Guidelines for speaking, speaker honorarium policy, and travel grant policy details are published here.
This conference is curated by Anand Chitipothu and Raghdip Singh Panesar.
Anand has been building software, managing servers and infrastructure for over two decades. He has curated the Scaling from First Principles series of discussions with Rootconf.
Raghdip is Staff Engineer - Network at Google. Prior to joining Google Raghdip spent nine years at Flipkart as network architect and senior staff engineer.
This is a community-funded conference. It will be held in-person. Attendance is open to Rootconf members only. Support the conference with a membership to join. If you have questions about participation, post a comment here.
Sponsorship slots are open for:
- Cloud providers who want to evangelise their efforts on optimizing the costs of cloud, and showcase customer success stories.
- Tool providers.
- Companies seeking tech branding for hiring.
Email sponsorship queries to email@example.com
Unleashing Cost Optimization : Freshworks' Journey from Startup to Scale
In this talk, we will delve into the fascinating realm of cost optimization and walk through the journey of Freshworks as it scales its operations. We will cover various strategies and techniques employed to optimize costs at each stage of growth, from the early startup phase to achieving scale and efficiency.
Growth Phase : Startup to Scale
As Freshworks started growing, we encountered the need for architectural transformations to accommodate increasing demands. We will discuss our tech stack evolution from a single product to a blue-green deployment approach, highlighting the architectural changes made at each stage and the driving factors behind them. These architectural changes brought about a substantial impact on our overall cost structure, necessitating the need for effective cost optimization strategies.
To achieve cost optimization, we implemented several techniques, including booting up instances in stages, partial shutdown of instances, and adopting time-based instances that align resource allocation with workload demands. Additionally, we will deep dive into our Reserved Instance (RI) coverage strategy, which enables significant cost savings.
Navigating the Transition Phase : Agile Solutions
As the products scaled, gaining visibility into cost allocation became crucial. We will share insights on how we tagged resources to track cost distribution and implemented Cloud Custodian policies to identify and manage unused resources in lower environments. Furthermore, we will discuss our successful adoption of spot instances, leveraging their cost benefits.
Infrastructure Improvements : Best Practices and Strategies
Migration from Opsworks to Kubernetes played a pivotal role in optimizing compute costs. We will discuss the cost savings achieved through this transition and elaborate on our data transfer cost optimization efforts, including the use of VPC endpoints and interface endpoints for AWS services. Preventing inter-Availability Zone data transfer and rectifying faulty VPC configurations further contributed to substantial cost reductions. Moreover, we will share how intelligent routing and inter-product/platform communication optimization techniques minimized data transfer costs.
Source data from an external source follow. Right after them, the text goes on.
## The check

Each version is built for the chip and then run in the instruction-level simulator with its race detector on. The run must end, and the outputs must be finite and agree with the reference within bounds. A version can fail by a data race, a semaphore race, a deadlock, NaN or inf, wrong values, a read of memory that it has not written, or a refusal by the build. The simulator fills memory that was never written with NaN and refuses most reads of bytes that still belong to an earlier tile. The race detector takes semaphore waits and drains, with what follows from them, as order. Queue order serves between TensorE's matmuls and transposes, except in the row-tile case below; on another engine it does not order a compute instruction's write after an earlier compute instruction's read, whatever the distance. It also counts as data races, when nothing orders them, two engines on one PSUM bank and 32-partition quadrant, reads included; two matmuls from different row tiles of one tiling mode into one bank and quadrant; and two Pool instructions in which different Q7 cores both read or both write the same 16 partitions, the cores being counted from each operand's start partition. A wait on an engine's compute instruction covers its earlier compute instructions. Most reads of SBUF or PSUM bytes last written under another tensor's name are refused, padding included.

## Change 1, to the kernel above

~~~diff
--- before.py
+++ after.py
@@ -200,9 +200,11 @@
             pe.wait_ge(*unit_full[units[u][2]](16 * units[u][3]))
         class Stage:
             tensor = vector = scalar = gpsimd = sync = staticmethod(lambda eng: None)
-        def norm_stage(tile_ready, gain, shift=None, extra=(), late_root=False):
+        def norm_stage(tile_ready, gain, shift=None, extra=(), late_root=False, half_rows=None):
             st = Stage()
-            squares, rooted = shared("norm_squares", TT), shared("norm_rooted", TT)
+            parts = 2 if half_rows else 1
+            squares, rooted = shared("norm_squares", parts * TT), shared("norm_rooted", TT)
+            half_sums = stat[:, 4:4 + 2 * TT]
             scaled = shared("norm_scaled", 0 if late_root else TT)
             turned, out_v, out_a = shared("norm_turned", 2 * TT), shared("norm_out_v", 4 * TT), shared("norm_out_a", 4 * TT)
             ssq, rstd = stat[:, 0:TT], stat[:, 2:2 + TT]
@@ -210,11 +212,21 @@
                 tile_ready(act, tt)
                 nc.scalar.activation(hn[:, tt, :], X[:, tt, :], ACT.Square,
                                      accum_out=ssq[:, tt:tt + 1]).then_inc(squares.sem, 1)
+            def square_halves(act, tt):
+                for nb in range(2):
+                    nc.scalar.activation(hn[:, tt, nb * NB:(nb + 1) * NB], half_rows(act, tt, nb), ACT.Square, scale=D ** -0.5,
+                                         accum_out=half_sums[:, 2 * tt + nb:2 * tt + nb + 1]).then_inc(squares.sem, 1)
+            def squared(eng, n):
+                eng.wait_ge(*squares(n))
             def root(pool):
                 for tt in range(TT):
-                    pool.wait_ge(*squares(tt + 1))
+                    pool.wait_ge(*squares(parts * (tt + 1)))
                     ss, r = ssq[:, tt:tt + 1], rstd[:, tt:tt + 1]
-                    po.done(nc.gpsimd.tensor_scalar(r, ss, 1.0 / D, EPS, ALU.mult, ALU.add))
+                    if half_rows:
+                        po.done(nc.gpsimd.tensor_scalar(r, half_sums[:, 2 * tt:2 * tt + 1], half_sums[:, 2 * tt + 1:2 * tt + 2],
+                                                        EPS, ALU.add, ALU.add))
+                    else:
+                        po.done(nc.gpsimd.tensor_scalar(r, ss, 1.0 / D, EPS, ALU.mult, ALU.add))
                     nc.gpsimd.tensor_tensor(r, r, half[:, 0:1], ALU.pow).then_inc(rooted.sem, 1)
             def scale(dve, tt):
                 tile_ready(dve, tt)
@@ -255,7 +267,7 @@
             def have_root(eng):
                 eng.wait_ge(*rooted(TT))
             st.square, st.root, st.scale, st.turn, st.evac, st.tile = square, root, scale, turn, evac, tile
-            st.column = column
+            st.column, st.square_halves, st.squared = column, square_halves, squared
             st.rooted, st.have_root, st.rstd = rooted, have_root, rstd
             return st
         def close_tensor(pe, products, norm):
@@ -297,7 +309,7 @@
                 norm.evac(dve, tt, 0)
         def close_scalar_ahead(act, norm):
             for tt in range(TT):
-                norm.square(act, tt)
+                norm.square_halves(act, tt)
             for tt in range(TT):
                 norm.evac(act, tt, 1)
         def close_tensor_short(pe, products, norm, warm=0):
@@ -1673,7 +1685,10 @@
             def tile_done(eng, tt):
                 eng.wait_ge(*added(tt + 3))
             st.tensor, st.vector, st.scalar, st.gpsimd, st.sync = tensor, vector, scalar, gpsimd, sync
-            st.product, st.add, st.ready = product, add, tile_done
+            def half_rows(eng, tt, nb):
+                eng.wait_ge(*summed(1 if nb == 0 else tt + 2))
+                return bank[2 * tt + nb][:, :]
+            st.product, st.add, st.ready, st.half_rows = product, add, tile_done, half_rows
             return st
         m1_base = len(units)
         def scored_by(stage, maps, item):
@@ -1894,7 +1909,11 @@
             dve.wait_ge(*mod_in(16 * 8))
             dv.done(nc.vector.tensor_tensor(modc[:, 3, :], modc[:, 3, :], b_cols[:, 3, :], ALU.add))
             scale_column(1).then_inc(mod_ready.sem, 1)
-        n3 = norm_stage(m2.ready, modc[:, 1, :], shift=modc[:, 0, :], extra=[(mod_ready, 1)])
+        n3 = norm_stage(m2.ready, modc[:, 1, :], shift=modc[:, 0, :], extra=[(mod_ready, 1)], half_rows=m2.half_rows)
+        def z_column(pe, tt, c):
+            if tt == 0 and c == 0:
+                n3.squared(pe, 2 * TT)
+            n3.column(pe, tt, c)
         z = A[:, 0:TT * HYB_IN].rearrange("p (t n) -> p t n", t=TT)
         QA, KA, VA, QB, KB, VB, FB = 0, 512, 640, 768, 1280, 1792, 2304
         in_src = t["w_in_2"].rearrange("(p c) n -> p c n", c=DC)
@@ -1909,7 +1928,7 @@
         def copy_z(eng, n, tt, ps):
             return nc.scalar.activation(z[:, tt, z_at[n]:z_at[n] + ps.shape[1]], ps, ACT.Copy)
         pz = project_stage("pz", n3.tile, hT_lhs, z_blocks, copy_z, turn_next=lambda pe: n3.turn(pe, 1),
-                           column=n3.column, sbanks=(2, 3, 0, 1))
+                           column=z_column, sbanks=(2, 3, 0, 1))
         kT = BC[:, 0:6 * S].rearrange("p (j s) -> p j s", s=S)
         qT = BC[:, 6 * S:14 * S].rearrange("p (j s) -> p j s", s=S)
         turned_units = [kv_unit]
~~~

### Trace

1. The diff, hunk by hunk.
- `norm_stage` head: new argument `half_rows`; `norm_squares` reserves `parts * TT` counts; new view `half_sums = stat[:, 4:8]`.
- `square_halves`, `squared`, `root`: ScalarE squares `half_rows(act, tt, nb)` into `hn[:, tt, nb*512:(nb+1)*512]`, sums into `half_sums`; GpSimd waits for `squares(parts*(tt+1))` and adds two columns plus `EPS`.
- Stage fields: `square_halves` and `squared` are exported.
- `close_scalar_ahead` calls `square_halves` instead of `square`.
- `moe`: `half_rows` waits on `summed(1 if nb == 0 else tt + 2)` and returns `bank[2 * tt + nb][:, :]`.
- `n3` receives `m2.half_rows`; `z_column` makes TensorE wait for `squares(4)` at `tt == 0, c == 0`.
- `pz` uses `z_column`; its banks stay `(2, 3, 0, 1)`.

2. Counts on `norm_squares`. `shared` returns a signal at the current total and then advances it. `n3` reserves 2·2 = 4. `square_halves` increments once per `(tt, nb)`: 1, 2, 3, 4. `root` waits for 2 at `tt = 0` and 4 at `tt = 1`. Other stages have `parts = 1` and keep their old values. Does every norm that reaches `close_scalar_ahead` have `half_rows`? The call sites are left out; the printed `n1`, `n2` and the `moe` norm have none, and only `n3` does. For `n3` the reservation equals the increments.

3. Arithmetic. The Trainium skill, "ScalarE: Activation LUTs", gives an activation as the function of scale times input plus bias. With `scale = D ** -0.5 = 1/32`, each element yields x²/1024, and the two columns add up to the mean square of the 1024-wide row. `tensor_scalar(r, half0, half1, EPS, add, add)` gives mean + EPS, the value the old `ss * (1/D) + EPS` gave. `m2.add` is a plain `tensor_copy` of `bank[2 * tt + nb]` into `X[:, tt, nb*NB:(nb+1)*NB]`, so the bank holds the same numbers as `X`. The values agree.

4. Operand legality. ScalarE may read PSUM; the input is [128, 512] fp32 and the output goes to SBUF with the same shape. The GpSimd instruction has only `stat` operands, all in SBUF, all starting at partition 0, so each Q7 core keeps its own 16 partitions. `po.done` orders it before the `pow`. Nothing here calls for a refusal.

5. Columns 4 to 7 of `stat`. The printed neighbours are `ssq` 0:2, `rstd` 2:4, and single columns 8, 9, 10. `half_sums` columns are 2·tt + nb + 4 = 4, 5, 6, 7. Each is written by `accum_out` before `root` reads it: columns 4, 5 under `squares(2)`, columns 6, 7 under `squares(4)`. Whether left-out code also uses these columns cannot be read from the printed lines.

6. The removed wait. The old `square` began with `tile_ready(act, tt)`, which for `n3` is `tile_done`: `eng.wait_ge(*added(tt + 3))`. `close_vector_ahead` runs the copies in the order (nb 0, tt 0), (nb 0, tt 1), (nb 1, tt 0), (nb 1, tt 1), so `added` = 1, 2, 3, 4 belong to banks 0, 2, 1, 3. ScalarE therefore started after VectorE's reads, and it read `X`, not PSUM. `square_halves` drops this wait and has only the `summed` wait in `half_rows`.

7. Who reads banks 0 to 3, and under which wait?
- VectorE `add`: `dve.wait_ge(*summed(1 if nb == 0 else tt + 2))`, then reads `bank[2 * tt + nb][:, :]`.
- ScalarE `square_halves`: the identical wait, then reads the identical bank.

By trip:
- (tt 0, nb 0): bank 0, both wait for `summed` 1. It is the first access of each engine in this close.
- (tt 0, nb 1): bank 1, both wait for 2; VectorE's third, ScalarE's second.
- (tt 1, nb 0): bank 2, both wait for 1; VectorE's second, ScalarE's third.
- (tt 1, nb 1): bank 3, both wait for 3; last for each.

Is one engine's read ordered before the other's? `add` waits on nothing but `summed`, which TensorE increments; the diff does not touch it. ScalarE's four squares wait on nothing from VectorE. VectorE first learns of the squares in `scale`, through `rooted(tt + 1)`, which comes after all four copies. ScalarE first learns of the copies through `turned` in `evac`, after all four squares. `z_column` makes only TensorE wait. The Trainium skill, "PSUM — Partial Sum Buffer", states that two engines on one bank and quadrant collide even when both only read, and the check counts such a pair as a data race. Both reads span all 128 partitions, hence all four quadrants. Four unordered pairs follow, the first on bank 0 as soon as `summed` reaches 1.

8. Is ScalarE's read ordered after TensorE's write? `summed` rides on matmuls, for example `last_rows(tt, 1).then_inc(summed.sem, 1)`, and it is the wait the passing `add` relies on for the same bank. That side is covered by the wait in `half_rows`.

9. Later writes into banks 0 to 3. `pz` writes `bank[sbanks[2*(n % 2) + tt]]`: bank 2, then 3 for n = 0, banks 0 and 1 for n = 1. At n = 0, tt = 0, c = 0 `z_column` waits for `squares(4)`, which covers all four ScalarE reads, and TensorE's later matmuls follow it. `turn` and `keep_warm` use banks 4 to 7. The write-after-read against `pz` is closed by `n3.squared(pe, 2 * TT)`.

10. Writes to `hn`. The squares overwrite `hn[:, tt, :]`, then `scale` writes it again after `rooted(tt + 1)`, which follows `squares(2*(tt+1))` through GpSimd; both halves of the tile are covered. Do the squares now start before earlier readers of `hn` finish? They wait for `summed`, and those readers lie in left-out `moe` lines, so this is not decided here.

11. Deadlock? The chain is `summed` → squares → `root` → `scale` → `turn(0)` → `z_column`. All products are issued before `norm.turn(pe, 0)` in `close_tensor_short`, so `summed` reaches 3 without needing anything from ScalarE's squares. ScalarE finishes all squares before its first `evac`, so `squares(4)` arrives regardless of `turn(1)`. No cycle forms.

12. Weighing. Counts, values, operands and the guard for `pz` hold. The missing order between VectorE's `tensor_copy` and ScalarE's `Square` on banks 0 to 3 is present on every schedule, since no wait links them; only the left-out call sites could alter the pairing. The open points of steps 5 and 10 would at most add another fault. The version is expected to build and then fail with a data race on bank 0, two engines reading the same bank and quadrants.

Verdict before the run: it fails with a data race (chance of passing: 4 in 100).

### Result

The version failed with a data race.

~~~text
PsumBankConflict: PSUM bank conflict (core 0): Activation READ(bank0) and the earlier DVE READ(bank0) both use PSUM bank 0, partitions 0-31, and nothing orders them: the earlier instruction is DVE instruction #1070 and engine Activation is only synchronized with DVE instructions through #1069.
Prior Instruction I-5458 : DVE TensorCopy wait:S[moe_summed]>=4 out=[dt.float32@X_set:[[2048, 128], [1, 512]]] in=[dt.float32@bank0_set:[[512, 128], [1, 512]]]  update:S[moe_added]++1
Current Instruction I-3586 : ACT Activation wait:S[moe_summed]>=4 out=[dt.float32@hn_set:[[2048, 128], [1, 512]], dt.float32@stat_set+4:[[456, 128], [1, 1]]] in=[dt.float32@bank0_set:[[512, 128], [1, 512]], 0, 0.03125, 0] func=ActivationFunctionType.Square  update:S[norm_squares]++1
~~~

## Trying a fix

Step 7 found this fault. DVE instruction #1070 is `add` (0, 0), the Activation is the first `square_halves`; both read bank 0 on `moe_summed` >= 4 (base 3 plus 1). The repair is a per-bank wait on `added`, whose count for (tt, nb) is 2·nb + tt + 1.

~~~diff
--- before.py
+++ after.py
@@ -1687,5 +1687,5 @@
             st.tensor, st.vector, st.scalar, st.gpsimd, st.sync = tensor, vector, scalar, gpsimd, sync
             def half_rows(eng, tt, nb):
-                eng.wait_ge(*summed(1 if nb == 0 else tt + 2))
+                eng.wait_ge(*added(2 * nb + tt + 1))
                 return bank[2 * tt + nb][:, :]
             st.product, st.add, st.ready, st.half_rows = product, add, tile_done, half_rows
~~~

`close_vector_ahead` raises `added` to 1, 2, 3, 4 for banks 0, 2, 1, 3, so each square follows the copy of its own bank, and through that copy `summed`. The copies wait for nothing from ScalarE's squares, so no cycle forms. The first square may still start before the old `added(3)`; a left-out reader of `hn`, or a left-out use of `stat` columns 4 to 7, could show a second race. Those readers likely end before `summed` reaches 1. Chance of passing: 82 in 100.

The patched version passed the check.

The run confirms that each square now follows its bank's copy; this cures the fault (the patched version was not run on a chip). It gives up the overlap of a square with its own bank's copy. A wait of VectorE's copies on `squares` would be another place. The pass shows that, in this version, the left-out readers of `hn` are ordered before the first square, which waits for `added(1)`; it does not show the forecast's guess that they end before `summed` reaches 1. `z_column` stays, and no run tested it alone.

We will deep dive into our log optimization strategies, including enabling compression on log shipping agents and implementing retention policies for logs stored in CloudWatch and S3. Additionally, we will discuss VPC flow logs optimization, highlighting the learnings from custom formatting, dropping unnecessary fields, and the Parquet conversion process.
EBS optimization techniques such as migrating from GP2 to GP3, right-sizing volume sizes, and configuring IOPS settings will be examined. Furthermore, we will discuss how Keda autoscaling and resource optimization in Kubernetes and RDS improved efficiency and cost effectiveness.
Cost Control and Proactive Monitoring
Proactive monitoring played a vital role in cost optimization. We will share insights on how we have tailored our optimizations by automating processes for lower environments and implementing targeted alerts for production. We will also deep dive into how lambda functions are implemented alongside our Cloud Custodian policies, and how we harness the capabilities of tools like Mailer to deliver notifications via SNS, email, or Slack.
We will also share insights on how we set up alerts for cost anomalies and budget utilization, leveraged AWS Cost Explorer for insights and debugging cost anomalies, and utilized Power BI dashboards to gain comprehensive visibility into cost trends. Regular architectural reviews became a cornerstone of our cost optimization process.
Looking Ahead : Future Initiatives
We will discuss potential future initiatives, including the adoption of SQS long polling, exploration of Graviton and Intel instances for enhanced performance and cost benefits, and the implementation of a cell-based architecture to optimize communication within Availability Zones. Additionally, we will explore the automation of resource rightsizing as a focus area for further improvement and consider spot instance adoption in production environments.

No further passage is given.